* _What you need to do_:
Report every line in the records below that holds the word "isinstance".

* _Records_:
+++++
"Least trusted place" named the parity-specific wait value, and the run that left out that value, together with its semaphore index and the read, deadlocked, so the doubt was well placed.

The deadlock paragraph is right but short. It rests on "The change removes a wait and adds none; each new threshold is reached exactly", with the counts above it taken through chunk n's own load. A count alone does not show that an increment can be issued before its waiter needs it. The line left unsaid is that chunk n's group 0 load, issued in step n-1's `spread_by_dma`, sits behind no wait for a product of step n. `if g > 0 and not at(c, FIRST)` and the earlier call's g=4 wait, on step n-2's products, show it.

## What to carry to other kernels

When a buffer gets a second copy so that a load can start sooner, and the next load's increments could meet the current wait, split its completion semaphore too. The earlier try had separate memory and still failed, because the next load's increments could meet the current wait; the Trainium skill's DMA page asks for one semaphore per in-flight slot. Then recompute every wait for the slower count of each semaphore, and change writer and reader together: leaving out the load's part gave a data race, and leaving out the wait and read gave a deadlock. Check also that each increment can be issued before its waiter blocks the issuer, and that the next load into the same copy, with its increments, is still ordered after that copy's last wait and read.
+++++
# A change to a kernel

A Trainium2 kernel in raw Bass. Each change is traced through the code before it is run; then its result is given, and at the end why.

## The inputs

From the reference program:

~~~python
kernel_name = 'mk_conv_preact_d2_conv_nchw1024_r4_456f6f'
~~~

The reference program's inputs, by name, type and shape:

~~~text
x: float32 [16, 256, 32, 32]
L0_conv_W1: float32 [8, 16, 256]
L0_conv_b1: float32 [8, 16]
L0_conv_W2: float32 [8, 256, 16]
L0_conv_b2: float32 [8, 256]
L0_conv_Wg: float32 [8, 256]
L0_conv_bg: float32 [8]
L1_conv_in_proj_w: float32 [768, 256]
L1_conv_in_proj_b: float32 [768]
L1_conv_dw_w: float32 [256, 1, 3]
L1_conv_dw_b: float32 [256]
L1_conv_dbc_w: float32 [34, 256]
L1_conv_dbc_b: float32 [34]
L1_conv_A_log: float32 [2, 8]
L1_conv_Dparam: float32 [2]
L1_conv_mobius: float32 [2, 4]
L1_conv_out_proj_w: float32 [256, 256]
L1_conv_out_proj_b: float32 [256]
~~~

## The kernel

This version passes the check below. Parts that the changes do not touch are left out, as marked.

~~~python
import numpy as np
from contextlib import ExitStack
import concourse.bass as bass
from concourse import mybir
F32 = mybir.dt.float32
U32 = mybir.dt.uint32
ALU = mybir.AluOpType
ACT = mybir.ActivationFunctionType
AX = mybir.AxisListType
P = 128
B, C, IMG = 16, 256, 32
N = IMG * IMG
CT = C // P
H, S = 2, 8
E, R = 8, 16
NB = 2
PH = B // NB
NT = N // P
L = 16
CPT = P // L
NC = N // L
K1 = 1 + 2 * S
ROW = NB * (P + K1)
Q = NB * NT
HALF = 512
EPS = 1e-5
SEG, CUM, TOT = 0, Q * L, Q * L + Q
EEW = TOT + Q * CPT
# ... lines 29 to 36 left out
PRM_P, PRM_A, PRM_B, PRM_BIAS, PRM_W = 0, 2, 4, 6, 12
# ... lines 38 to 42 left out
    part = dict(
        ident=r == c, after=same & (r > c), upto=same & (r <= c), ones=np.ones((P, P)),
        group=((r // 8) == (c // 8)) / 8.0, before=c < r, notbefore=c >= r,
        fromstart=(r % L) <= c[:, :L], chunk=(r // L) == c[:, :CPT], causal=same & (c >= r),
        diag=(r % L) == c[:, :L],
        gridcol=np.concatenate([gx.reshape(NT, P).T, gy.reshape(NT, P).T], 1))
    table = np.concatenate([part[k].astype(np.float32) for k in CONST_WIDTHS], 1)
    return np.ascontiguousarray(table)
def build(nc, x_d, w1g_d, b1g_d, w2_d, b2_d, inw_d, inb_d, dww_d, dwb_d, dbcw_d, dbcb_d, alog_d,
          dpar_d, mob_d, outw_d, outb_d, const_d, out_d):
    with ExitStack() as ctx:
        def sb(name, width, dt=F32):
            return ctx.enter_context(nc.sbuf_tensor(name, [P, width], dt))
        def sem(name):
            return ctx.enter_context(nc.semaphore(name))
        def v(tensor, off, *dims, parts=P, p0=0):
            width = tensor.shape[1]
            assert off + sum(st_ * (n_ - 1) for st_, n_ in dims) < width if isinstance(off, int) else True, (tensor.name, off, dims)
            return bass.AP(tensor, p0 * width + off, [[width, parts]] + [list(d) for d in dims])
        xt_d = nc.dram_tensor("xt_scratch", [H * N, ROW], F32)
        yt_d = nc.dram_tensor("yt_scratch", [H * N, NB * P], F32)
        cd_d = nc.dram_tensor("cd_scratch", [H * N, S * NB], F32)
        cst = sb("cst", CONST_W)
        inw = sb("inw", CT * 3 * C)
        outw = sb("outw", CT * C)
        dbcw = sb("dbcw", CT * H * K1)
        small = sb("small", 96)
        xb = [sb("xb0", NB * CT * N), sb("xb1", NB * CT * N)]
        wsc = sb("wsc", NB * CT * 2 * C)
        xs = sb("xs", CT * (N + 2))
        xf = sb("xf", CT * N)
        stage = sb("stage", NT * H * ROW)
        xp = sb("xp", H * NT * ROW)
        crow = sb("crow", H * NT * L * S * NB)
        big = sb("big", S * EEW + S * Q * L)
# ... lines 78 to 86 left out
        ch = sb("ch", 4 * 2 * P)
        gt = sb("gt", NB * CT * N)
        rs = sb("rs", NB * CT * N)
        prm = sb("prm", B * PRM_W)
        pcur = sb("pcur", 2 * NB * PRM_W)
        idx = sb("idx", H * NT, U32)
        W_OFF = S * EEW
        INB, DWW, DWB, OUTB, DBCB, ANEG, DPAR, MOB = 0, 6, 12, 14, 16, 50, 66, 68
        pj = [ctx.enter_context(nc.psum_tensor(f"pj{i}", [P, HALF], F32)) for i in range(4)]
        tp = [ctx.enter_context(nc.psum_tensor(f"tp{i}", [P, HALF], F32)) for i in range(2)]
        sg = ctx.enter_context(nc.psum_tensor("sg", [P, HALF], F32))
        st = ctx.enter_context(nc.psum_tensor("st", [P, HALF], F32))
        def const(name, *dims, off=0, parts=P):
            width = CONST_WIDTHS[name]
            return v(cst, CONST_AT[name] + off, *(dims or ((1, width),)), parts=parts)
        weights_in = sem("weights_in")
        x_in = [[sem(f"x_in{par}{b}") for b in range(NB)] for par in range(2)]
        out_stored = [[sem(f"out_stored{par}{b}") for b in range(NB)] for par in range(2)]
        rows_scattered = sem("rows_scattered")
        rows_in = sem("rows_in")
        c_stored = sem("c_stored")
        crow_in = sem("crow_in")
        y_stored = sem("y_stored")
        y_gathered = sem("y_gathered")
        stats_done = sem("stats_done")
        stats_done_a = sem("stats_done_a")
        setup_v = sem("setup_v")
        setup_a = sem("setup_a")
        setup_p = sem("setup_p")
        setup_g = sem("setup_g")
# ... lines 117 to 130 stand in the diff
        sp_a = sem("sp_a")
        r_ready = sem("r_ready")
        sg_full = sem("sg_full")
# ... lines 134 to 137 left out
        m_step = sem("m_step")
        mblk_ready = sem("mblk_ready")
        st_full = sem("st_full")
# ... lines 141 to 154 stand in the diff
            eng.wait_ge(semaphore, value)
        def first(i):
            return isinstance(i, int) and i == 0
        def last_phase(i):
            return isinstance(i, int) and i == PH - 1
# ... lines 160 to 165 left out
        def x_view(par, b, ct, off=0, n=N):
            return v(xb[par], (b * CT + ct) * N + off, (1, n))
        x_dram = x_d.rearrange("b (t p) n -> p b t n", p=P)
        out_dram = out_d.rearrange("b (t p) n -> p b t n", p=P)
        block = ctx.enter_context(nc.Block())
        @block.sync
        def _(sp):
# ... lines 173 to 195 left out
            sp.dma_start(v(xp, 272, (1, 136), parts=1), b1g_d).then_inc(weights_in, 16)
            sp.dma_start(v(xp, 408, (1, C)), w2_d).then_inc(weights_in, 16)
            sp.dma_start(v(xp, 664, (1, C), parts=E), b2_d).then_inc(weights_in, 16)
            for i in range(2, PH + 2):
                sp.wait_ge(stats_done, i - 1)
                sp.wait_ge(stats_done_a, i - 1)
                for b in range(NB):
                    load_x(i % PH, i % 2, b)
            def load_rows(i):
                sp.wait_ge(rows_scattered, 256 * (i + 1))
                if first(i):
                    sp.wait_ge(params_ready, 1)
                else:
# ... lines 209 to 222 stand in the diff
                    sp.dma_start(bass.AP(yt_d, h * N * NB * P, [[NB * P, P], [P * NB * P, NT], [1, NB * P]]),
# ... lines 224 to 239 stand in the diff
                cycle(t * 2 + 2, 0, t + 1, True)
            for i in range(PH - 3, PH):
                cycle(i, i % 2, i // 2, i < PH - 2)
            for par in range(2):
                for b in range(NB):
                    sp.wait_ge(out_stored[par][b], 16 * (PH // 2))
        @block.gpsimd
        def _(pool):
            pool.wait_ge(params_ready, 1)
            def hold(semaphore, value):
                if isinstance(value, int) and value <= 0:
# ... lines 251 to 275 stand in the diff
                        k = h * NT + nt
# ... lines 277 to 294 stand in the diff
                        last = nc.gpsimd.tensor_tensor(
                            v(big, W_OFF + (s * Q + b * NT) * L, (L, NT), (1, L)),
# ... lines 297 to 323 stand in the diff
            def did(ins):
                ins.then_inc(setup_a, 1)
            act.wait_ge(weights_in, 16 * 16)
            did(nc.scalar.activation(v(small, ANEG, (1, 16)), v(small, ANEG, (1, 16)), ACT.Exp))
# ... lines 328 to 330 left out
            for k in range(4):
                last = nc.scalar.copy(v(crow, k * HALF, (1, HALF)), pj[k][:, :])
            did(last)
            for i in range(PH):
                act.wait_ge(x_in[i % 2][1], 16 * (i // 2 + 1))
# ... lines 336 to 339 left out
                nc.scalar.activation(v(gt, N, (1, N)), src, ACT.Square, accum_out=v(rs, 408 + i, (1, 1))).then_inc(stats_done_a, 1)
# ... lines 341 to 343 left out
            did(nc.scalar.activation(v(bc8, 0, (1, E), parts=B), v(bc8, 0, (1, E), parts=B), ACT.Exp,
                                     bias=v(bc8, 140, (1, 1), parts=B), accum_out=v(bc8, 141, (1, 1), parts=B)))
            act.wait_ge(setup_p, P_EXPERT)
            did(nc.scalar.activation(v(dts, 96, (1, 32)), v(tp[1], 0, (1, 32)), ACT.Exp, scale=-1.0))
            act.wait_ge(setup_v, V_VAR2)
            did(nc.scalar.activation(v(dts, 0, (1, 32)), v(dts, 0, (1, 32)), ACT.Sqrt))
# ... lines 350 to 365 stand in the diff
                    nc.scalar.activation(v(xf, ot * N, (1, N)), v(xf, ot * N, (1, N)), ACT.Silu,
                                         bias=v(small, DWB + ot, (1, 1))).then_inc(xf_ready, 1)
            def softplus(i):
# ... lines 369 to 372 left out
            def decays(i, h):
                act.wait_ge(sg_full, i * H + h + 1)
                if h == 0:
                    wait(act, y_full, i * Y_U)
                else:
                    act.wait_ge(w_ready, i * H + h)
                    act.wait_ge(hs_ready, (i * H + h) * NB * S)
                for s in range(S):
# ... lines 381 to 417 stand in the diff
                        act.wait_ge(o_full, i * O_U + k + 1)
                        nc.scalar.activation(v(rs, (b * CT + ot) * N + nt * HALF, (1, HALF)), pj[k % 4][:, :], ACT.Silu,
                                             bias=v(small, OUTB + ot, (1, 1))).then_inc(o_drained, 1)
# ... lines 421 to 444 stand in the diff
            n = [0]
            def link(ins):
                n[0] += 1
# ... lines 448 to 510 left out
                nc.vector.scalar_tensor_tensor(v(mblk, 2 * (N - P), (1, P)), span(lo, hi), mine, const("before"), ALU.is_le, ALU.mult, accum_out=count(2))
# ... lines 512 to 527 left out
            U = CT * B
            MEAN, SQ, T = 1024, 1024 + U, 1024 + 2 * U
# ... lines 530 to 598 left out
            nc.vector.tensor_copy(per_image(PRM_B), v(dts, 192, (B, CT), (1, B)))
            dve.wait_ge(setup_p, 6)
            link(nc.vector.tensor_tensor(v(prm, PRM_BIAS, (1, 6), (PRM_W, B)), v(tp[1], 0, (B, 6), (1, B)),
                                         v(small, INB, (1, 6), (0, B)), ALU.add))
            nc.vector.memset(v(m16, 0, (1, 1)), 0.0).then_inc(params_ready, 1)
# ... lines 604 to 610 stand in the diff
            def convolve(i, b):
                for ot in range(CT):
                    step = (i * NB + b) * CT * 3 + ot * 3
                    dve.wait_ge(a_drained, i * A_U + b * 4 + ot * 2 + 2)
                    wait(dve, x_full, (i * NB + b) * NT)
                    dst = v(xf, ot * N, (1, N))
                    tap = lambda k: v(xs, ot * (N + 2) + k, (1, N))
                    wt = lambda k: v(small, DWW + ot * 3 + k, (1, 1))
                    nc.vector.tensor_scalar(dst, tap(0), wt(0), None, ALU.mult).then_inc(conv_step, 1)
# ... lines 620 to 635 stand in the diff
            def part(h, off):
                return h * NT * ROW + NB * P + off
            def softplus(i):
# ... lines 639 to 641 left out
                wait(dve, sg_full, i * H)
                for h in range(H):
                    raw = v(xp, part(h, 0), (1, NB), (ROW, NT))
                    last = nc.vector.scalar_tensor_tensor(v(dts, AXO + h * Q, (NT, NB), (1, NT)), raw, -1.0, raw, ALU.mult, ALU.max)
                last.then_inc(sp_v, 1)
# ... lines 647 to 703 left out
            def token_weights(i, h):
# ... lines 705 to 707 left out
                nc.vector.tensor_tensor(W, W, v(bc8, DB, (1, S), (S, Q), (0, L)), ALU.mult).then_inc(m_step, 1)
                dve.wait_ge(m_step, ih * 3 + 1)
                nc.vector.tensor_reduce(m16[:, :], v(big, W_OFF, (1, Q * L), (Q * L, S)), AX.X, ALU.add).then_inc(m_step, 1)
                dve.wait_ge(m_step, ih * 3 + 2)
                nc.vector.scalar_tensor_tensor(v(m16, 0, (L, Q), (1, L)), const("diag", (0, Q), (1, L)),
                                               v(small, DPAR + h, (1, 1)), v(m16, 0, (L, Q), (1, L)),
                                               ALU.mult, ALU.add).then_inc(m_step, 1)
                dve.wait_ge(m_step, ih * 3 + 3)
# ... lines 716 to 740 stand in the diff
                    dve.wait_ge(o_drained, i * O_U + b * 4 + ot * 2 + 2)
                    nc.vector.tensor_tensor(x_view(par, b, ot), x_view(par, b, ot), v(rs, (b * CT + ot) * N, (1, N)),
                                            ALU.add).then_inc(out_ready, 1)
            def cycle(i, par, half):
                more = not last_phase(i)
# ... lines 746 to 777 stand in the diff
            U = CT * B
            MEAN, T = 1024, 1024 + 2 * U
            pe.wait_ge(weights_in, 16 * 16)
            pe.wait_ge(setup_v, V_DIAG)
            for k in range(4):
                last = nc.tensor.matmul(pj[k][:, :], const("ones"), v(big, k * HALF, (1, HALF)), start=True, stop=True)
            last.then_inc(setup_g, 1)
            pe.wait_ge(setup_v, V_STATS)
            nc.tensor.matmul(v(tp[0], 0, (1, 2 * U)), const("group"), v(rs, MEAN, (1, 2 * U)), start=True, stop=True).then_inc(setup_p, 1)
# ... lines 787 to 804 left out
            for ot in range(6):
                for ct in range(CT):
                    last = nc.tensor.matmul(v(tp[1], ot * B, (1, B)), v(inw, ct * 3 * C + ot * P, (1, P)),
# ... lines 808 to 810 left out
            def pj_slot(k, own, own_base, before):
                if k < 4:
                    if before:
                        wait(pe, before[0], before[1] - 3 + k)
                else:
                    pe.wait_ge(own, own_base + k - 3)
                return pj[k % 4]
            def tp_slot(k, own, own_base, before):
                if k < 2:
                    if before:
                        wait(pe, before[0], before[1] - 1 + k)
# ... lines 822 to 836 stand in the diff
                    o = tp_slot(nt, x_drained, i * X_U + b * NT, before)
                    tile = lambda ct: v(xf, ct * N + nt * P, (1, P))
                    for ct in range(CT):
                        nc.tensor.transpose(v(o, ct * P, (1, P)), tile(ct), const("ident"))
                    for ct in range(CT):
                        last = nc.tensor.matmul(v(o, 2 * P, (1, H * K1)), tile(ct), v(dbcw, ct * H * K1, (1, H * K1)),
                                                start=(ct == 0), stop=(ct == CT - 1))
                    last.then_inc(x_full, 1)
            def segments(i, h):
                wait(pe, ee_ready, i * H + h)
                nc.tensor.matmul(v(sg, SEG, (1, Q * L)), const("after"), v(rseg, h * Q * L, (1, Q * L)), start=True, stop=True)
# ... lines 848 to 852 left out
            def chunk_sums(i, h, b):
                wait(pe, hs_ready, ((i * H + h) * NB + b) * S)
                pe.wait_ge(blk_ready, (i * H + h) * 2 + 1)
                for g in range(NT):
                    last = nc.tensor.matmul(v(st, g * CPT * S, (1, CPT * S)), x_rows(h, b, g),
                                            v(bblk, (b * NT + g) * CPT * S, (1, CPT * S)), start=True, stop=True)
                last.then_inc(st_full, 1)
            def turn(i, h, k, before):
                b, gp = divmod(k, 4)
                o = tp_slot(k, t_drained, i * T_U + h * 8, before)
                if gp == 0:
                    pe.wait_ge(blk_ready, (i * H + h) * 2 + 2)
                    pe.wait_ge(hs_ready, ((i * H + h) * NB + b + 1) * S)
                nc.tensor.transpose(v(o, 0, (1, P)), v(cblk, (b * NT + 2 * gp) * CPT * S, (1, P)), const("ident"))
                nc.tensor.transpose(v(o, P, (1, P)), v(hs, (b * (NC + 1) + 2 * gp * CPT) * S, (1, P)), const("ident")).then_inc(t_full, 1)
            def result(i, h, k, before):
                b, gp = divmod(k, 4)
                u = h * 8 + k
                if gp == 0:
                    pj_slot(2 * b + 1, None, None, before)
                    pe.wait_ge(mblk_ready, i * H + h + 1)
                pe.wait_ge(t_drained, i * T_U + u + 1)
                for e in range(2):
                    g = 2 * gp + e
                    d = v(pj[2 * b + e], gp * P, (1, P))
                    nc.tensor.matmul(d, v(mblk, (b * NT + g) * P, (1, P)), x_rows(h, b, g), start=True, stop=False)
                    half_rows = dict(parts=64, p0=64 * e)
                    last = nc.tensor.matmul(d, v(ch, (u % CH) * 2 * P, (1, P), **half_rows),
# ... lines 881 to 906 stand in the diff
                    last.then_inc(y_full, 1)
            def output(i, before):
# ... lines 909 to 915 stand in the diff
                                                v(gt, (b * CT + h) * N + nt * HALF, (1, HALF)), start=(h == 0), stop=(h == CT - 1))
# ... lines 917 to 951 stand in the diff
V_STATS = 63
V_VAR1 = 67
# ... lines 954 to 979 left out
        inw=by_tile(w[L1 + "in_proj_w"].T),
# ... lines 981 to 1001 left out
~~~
+++++
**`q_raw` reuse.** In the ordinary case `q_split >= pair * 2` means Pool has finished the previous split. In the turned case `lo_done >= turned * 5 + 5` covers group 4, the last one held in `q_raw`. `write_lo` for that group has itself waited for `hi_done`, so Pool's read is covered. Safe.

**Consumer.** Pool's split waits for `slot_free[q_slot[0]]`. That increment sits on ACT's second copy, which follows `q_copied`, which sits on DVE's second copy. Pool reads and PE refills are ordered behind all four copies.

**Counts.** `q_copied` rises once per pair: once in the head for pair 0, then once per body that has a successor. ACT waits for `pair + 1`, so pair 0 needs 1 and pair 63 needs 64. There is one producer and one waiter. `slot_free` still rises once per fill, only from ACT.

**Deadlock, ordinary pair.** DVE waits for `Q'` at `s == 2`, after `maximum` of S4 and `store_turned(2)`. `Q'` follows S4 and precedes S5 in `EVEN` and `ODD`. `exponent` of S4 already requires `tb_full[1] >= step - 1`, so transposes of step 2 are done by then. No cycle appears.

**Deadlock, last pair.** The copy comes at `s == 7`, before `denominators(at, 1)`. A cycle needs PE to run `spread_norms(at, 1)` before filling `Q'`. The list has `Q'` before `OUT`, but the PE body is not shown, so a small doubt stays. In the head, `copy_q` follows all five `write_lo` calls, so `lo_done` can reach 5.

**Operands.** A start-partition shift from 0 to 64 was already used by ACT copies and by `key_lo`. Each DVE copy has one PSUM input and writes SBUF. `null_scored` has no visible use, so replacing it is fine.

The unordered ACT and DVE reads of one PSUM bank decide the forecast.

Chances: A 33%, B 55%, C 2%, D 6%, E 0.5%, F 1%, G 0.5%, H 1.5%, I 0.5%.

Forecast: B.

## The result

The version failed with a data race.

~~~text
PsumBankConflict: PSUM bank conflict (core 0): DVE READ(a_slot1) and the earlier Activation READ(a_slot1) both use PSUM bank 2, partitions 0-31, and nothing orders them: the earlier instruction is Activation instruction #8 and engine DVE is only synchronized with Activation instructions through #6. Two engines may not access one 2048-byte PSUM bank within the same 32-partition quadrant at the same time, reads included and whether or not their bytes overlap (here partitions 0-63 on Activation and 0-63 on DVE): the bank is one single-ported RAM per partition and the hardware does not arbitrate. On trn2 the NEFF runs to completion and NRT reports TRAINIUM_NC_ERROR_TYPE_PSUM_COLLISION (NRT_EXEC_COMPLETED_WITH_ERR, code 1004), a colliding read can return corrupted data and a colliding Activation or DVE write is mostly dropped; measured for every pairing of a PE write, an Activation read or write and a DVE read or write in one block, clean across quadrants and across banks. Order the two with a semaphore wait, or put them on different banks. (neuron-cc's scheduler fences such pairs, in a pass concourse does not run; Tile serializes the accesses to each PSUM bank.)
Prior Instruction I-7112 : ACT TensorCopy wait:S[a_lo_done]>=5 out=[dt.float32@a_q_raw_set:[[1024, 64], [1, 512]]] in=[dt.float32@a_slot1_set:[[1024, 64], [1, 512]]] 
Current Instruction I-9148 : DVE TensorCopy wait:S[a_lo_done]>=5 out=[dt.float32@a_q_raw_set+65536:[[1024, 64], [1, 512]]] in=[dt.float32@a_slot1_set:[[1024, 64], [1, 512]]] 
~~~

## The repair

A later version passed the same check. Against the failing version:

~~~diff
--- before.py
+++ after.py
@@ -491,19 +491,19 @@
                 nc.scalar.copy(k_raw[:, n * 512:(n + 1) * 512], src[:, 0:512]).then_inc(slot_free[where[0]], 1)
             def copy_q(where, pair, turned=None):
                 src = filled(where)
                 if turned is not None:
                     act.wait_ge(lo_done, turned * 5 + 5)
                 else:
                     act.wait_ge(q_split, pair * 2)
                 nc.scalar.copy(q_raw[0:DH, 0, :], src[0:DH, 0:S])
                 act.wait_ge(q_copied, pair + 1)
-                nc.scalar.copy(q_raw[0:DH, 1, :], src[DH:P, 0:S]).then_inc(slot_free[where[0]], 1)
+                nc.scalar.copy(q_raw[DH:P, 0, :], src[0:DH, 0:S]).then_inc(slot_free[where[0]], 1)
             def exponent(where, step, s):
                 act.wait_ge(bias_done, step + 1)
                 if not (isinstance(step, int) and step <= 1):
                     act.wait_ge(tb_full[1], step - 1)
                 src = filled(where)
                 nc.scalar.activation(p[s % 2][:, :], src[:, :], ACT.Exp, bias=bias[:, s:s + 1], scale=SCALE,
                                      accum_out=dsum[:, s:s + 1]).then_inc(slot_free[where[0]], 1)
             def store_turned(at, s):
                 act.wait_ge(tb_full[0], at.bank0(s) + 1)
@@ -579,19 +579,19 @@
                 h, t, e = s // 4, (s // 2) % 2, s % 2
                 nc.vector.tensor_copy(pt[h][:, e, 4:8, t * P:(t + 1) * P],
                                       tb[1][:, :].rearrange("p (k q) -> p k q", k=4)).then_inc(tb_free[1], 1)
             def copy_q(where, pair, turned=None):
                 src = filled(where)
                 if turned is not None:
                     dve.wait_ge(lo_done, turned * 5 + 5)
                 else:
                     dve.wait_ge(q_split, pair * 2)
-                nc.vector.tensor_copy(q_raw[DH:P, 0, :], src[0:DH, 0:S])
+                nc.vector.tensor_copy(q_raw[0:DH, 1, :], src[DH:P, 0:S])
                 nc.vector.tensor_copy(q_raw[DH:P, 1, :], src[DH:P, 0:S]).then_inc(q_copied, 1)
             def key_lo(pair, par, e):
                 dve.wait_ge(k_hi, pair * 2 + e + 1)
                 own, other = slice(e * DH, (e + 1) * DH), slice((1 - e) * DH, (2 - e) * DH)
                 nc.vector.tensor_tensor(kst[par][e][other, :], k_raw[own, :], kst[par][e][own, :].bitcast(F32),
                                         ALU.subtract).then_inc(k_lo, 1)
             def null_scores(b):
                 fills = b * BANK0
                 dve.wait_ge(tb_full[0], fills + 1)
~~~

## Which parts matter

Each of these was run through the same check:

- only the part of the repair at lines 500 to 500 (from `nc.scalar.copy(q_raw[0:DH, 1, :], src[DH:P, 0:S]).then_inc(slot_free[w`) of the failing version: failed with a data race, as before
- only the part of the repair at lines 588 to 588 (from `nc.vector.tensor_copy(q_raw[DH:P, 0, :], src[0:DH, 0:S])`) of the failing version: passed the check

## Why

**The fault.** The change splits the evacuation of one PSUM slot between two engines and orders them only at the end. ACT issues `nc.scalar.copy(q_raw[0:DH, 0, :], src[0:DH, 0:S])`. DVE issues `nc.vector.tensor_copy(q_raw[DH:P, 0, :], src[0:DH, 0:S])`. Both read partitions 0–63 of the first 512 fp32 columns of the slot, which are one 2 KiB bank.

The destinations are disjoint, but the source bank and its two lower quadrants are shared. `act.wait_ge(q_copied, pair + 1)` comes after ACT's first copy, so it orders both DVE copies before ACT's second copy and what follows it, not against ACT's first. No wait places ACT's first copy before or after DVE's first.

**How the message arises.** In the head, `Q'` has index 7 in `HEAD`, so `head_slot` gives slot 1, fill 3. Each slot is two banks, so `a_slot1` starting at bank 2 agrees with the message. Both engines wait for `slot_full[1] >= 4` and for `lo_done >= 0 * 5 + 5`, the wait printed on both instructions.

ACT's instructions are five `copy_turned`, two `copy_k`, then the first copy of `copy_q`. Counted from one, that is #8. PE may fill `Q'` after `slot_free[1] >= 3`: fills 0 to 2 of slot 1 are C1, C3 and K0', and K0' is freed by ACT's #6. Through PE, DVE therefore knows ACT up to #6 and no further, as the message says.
+++++
* _Exercise result_:
            assert off + sum(st_ * (n_ - 1) for st_, n_ in dims) < width if isinstance(off, int) else True, (tensor.name, off, dims)
            return isinstance(i, int) and i == 0
            return isinstance(i, int) and i == PH - 1
                if isinstance(value, int) and value <= 0:
                 if not (isinstance(step, int) and step <= 1):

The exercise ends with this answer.